Below are lines of data; count those that contain "missing" and give the total alone.

BEGIN ENTRIES SHOWN

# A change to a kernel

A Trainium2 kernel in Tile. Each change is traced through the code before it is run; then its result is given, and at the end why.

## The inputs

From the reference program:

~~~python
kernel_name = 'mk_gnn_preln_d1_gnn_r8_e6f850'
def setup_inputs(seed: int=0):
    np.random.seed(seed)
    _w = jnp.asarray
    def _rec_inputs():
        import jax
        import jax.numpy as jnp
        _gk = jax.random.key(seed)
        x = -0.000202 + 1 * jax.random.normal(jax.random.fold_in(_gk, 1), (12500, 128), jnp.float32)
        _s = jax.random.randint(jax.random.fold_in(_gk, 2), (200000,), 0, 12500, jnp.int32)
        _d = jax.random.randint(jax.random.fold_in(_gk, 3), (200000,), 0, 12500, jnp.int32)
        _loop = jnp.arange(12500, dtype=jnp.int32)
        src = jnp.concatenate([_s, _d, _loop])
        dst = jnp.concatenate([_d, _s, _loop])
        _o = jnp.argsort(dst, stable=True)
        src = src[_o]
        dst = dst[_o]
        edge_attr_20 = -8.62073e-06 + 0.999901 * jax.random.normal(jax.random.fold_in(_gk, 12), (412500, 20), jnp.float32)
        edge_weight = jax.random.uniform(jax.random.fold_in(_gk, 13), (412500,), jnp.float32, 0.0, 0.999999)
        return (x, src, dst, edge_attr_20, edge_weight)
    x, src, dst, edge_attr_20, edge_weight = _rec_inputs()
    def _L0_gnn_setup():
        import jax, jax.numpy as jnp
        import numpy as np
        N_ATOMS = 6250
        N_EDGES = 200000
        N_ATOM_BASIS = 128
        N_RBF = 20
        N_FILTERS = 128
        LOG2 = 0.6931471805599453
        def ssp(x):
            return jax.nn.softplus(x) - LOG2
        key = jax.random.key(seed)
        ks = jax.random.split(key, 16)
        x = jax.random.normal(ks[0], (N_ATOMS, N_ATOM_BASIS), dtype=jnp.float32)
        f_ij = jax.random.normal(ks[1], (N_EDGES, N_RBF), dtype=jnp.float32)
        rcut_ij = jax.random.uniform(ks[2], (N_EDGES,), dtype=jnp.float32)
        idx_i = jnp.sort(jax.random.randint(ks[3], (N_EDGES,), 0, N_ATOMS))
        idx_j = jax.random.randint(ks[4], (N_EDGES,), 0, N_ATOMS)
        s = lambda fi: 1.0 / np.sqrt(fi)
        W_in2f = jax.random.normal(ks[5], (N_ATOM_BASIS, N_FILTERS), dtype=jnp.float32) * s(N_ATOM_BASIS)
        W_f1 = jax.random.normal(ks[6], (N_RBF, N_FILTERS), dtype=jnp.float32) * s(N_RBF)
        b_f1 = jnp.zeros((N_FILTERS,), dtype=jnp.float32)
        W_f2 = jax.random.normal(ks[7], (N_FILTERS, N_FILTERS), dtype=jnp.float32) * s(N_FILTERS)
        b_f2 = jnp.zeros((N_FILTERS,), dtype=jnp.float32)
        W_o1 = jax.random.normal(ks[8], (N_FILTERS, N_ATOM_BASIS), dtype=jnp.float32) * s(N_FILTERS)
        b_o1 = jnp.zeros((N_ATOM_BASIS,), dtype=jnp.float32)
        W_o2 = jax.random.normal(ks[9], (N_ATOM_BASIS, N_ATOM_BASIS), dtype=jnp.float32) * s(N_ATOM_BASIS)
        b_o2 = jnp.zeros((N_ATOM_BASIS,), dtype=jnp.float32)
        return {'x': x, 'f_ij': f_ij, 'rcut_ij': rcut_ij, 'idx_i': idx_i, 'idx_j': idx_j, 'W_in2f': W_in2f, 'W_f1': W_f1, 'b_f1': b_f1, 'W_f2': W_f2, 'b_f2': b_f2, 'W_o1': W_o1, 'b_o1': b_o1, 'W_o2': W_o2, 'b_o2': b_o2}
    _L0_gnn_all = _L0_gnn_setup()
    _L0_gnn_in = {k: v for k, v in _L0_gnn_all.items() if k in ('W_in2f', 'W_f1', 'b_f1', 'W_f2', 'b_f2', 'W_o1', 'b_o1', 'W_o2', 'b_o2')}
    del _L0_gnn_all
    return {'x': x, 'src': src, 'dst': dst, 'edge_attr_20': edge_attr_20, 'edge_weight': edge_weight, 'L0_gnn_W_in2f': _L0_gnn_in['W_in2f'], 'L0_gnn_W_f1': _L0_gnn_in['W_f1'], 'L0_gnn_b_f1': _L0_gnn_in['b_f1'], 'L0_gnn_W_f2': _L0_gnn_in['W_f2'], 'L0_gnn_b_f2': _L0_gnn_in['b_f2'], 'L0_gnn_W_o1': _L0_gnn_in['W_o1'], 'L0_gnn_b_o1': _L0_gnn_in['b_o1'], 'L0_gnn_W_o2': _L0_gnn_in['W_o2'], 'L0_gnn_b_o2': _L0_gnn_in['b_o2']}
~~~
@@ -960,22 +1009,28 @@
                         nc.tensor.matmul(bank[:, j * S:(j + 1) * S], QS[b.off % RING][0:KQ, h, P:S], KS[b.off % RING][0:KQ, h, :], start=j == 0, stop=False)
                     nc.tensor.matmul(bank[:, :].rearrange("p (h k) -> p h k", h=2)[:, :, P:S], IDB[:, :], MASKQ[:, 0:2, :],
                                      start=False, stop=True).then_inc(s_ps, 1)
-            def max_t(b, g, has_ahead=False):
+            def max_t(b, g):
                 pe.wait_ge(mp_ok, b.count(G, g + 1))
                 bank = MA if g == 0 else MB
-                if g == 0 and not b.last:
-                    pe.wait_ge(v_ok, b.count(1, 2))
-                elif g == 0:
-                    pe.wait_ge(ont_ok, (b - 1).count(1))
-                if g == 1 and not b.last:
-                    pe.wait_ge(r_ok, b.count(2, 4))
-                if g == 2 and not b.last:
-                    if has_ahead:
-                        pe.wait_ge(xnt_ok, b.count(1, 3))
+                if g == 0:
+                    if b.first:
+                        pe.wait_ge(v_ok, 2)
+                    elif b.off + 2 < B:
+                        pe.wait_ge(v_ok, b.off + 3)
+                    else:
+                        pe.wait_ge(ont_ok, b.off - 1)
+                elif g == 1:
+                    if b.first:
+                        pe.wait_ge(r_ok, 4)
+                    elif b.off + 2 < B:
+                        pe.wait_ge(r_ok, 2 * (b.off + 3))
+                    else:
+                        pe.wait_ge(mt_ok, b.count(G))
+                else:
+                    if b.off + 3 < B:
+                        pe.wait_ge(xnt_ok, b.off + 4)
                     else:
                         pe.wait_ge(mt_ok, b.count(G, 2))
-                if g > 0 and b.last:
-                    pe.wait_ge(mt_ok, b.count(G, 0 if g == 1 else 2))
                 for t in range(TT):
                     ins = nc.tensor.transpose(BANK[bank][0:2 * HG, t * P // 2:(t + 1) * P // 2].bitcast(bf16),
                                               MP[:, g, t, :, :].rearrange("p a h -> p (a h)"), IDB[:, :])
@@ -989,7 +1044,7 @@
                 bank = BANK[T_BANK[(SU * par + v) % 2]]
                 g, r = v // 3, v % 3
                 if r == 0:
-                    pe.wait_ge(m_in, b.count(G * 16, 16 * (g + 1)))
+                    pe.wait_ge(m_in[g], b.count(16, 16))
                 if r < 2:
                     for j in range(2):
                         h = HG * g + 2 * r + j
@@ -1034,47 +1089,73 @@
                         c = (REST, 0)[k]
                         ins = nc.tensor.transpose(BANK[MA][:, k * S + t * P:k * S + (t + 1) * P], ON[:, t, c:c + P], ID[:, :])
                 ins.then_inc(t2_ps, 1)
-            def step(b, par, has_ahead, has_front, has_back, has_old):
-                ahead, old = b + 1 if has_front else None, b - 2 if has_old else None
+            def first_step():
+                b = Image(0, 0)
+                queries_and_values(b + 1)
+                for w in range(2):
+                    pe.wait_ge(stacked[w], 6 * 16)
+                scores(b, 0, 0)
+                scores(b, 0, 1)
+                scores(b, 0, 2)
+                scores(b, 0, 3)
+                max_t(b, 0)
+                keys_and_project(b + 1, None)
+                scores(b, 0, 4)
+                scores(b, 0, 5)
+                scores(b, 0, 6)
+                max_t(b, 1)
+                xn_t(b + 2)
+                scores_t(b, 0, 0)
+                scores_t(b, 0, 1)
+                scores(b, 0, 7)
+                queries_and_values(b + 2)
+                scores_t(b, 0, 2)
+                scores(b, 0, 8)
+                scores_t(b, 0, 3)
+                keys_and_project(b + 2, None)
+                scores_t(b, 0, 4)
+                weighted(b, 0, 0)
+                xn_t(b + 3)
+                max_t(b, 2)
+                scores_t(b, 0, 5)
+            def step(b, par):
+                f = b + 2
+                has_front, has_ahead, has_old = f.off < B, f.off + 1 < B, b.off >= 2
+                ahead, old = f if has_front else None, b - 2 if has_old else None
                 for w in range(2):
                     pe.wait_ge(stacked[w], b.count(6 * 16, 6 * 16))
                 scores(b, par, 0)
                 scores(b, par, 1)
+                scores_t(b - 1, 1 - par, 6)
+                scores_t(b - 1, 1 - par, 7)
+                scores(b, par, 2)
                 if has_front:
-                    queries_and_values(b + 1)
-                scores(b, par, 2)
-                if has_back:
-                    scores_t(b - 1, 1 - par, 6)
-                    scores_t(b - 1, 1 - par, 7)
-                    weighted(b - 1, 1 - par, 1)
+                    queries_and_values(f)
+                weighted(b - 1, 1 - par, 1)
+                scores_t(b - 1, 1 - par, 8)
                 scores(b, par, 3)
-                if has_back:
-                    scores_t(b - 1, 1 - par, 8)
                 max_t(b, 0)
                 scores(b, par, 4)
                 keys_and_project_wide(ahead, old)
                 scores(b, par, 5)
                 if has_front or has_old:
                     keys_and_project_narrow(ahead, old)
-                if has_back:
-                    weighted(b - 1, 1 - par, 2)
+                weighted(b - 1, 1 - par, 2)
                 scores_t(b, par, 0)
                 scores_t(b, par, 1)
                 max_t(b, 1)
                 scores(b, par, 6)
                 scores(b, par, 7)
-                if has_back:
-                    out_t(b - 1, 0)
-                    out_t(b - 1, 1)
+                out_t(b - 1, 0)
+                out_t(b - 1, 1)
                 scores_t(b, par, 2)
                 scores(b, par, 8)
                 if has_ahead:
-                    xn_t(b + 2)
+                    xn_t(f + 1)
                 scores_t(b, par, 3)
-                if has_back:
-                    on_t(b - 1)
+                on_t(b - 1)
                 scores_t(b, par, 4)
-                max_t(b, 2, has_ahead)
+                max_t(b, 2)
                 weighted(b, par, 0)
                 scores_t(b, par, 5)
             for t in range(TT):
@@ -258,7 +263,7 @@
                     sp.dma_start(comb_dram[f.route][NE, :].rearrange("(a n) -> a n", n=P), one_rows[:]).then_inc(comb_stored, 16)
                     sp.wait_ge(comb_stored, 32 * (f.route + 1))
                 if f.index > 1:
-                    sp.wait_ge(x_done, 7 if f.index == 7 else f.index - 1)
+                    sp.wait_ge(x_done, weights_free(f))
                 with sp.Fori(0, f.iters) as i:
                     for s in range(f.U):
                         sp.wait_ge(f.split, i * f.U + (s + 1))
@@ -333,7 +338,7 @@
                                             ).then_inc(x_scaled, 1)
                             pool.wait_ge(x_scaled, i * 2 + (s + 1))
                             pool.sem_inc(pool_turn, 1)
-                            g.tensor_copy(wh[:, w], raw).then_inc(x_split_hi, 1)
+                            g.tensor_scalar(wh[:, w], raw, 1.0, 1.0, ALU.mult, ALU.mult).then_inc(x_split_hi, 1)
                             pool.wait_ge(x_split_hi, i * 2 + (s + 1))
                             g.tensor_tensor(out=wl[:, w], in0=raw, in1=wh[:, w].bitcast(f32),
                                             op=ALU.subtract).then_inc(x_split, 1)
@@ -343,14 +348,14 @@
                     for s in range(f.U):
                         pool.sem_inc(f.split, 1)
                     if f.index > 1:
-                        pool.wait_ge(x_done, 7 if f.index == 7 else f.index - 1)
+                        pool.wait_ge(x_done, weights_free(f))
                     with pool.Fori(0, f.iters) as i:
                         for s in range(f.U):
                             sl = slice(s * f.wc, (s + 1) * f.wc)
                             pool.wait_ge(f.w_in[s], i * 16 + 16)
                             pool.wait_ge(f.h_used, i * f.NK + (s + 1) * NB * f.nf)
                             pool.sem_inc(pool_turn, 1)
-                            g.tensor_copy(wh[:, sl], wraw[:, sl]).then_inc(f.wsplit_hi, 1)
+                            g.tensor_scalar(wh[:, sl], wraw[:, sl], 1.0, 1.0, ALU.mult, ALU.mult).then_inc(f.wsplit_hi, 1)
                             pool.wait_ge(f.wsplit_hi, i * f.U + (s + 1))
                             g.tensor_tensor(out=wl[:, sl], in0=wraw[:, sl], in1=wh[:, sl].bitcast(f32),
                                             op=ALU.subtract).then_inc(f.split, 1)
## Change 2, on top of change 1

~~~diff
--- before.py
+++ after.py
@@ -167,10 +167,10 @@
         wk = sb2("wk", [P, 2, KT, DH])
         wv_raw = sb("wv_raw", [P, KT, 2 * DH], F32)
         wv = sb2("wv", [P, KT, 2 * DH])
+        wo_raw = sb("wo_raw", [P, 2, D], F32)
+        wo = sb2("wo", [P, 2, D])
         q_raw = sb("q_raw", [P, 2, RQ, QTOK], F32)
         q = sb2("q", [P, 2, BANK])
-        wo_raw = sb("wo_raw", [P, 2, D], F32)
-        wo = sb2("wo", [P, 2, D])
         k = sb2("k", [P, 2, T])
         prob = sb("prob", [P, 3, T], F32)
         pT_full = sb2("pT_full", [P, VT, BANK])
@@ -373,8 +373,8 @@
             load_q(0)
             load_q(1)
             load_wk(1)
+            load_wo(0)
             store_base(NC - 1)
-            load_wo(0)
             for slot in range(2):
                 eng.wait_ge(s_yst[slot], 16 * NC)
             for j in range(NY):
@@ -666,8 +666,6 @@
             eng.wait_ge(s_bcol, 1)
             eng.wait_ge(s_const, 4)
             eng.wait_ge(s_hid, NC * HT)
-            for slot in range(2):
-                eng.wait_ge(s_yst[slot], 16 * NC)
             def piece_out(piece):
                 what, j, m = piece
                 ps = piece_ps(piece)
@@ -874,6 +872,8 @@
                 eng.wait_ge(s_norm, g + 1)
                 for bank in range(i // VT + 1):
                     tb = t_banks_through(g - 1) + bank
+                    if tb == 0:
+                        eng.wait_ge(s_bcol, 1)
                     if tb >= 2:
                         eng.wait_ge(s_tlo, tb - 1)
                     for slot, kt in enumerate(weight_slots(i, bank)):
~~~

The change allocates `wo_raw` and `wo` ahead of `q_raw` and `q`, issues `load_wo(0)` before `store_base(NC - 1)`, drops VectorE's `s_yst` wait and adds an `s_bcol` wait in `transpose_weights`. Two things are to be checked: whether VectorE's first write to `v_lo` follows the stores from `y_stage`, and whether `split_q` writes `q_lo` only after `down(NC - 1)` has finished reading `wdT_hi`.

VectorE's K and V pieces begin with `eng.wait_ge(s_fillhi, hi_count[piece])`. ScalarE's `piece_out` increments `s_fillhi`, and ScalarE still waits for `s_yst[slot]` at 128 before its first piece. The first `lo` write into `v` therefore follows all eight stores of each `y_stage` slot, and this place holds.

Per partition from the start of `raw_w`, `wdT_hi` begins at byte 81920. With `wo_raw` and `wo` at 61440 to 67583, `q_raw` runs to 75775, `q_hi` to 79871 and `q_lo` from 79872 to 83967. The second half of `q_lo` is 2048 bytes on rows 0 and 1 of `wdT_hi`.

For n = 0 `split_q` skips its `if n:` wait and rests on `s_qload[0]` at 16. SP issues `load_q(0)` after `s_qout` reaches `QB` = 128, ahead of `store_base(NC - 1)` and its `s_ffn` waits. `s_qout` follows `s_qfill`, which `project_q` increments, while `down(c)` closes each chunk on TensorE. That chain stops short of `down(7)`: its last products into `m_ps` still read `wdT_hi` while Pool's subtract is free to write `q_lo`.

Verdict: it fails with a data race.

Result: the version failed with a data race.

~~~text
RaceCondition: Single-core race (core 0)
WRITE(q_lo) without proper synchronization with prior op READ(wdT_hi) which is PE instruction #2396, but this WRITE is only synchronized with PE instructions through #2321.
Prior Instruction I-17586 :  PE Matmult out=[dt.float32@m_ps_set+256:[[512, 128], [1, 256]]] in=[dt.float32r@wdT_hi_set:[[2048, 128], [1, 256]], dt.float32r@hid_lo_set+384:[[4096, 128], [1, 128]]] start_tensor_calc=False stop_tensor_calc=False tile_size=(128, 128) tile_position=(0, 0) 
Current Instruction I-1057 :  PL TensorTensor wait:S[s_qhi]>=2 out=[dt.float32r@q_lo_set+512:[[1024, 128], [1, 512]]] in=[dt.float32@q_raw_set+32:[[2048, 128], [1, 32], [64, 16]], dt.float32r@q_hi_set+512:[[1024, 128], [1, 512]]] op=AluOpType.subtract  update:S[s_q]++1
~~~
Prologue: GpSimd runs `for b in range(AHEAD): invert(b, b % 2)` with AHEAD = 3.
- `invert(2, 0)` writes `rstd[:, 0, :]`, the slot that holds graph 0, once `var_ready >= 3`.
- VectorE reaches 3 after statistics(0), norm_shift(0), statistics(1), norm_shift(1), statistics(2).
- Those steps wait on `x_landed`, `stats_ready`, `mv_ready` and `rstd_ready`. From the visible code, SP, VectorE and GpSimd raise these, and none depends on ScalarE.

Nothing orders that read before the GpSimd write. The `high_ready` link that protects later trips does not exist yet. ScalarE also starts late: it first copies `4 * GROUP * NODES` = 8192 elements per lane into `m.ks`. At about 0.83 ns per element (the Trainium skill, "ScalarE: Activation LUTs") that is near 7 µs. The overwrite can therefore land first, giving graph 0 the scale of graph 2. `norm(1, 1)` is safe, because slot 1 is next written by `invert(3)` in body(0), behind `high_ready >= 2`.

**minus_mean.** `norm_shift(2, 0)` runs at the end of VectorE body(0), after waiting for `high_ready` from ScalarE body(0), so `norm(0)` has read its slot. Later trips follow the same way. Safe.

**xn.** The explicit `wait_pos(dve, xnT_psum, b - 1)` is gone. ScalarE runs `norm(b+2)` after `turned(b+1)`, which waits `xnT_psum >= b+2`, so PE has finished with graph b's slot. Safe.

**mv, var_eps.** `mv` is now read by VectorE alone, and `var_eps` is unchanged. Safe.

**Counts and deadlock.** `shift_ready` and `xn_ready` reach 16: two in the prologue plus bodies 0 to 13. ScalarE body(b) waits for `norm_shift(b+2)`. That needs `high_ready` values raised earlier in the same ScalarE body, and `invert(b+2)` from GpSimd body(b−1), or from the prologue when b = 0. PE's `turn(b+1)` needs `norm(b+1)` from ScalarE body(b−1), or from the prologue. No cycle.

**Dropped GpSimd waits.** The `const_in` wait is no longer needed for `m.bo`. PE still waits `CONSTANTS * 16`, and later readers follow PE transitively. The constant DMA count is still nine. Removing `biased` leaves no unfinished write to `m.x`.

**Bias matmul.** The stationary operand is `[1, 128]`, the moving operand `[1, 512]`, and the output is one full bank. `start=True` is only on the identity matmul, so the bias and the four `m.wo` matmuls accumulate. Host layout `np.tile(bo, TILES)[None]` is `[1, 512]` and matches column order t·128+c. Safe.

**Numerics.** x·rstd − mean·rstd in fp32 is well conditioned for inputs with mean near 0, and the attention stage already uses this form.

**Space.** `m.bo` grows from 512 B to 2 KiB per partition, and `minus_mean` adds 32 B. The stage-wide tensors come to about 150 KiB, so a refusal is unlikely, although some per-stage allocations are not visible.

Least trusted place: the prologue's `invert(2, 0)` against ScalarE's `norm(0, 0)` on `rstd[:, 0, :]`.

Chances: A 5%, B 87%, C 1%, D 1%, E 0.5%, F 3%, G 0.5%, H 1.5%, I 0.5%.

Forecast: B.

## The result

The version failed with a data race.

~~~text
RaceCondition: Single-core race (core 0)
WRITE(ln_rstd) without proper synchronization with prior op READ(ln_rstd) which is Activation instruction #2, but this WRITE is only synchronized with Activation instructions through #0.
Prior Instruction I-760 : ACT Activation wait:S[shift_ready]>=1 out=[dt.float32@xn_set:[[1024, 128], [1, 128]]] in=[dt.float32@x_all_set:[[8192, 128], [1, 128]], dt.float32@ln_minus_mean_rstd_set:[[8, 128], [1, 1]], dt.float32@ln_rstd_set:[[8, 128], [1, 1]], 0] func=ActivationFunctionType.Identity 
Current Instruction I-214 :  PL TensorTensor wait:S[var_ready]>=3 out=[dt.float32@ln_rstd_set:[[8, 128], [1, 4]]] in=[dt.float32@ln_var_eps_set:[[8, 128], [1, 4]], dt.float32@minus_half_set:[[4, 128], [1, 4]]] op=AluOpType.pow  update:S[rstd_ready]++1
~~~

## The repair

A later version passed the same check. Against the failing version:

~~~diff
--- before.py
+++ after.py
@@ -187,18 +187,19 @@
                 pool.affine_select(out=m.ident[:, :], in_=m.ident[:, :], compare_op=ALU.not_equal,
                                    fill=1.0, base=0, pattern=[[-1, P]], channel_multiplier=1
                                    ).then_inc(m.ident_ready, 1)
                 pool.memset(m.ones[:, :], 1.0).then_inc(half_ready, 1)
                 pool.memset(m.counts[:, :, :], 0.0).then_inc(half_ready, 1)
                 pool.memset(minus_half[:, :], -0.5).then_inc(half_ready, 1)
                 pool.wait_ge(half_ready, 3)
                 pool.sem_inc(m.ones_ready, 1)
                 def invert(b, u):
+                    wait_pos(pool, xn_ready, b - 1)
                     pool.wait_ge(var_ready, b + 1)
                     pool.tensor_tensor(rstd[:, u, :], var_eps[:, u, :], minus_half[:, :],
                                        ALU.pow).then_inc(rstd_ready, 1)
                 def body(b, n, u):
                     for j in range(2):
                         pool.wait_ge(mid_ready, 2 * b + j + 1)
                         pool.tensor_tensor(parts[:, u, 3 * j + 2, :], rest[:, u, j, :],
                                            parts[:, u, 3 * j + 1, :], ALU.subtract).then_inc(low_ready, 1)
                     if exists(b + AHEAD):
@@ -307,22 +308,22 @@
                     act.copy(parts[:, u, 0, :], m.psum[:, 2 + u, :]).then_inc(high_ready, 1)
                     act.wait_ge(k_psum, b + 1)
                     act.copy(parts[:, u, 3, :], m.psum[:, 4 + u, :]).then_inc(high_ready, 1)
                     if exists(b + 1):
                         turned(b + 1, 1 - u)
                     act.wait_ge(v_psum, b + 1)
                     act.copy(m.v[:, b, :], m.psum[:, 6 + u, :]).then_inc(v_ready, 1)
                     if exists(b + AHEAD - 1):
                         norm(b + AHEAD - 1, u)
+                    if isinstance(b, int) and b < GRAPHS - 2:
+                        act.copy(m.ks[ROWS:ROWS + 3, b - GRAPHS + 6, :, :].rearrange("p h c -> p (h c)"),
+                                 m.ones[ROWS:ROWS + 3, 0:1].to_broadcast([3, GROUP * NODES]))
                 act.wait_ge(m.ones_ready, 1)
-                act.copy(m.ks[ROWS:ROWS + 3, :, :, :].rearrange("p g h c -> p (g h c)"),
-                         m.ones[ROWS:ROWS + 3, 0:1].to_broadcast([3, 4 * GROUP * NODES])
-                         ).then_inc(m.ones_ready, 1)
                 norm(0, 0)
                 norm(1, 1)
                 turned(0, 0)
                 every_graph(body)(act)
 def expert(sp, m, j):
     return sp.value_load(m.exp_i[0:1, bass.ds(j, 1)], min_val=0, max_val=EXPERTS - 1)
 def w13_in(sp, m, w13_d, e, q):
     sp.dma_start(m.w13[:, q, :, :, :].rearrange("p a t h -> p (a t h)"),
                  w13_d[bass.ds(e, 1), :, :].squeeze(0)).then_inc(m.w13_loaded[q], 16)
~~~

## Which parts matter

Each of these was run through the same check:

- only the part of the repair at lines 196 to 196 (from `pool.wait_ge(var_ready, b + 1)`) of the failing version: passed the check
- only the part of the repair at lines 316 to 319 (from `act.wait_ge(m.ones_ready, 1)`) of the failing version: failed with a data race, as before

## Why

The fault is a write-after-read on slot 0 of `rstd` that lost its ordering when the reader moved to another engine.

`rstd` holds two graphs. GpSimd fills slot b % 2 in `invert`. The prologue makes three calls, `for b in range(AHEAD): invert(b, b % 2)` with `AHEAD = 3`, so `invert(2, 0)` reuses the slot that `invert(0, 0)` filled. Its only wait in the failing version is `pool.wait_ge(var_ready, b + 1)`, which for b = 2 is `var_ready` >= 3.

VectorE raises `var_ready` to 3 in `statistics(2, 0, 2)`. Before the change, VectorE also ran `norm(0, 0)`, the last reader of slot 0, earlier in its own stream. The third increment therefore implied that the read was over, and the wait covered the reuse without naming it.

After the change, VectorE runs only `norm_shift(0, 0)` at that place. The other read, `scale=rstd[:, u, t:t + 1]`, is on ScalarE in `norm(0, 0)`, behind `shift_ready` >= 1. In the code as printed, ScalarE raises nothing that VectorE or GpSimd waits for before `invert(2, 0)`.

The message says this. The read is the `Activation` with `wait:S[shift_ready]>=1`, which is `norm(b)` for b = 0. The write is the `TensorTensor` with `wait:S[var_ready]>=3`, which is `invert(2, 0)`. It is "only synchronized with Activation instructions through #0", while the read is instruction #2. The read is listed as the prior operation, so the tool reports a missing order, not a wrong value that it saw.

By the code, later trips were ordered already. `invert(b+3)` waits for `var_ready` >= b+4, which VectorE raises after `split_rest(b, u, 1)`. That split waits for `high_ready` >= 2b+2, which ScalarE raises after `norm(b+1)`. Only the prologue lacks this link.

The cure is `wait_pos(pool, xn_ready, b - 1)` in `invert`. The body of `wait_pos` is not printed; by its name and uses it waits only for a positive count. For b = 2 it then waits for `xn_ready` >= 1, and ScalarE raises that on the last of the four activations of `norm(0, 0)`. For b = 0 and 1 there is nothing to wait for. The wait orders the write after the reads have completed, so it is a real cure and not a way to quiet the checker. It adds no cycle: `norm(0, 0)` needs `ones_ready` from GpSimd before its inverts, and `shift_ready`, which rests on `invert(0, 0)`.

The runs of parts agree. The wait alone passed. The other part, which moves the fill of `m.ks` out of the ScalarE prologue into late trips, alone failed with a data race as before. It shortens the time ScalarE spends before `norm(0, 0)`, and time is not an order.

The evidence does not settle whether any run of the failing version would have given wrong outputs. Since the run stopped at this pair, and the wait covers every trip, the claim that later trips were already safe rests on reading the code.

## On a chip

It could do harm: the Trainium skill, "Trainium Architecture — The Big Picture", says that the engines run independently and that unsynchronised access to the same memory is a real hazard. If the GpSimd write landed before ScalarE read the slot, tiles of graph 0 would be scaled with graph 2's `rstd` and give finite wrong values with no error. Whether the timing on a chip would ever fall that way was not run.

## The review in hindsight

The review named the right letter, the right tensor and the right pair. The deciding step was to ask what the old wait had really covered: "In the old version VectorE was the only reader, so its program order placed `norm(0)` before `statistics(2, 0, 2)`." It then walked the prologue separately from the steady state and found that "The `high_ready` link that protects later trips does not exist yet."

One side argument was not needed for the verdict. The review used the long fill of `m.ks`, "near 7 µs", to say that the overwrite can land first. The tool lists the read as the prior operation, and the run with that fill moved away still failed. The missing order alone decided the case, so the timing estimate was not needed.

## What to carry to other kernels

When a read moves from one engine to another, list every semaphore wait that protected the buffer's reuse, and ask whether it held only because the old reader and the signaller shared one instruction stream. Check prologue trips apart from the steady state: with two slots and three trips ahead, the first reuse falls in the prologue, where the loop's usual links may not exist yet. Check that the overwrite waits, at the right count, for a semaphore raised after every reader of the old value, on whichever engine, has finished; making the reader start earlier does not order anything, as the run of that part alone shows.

END ENTRIES SHOWN

[YOUR SOLUTION]
2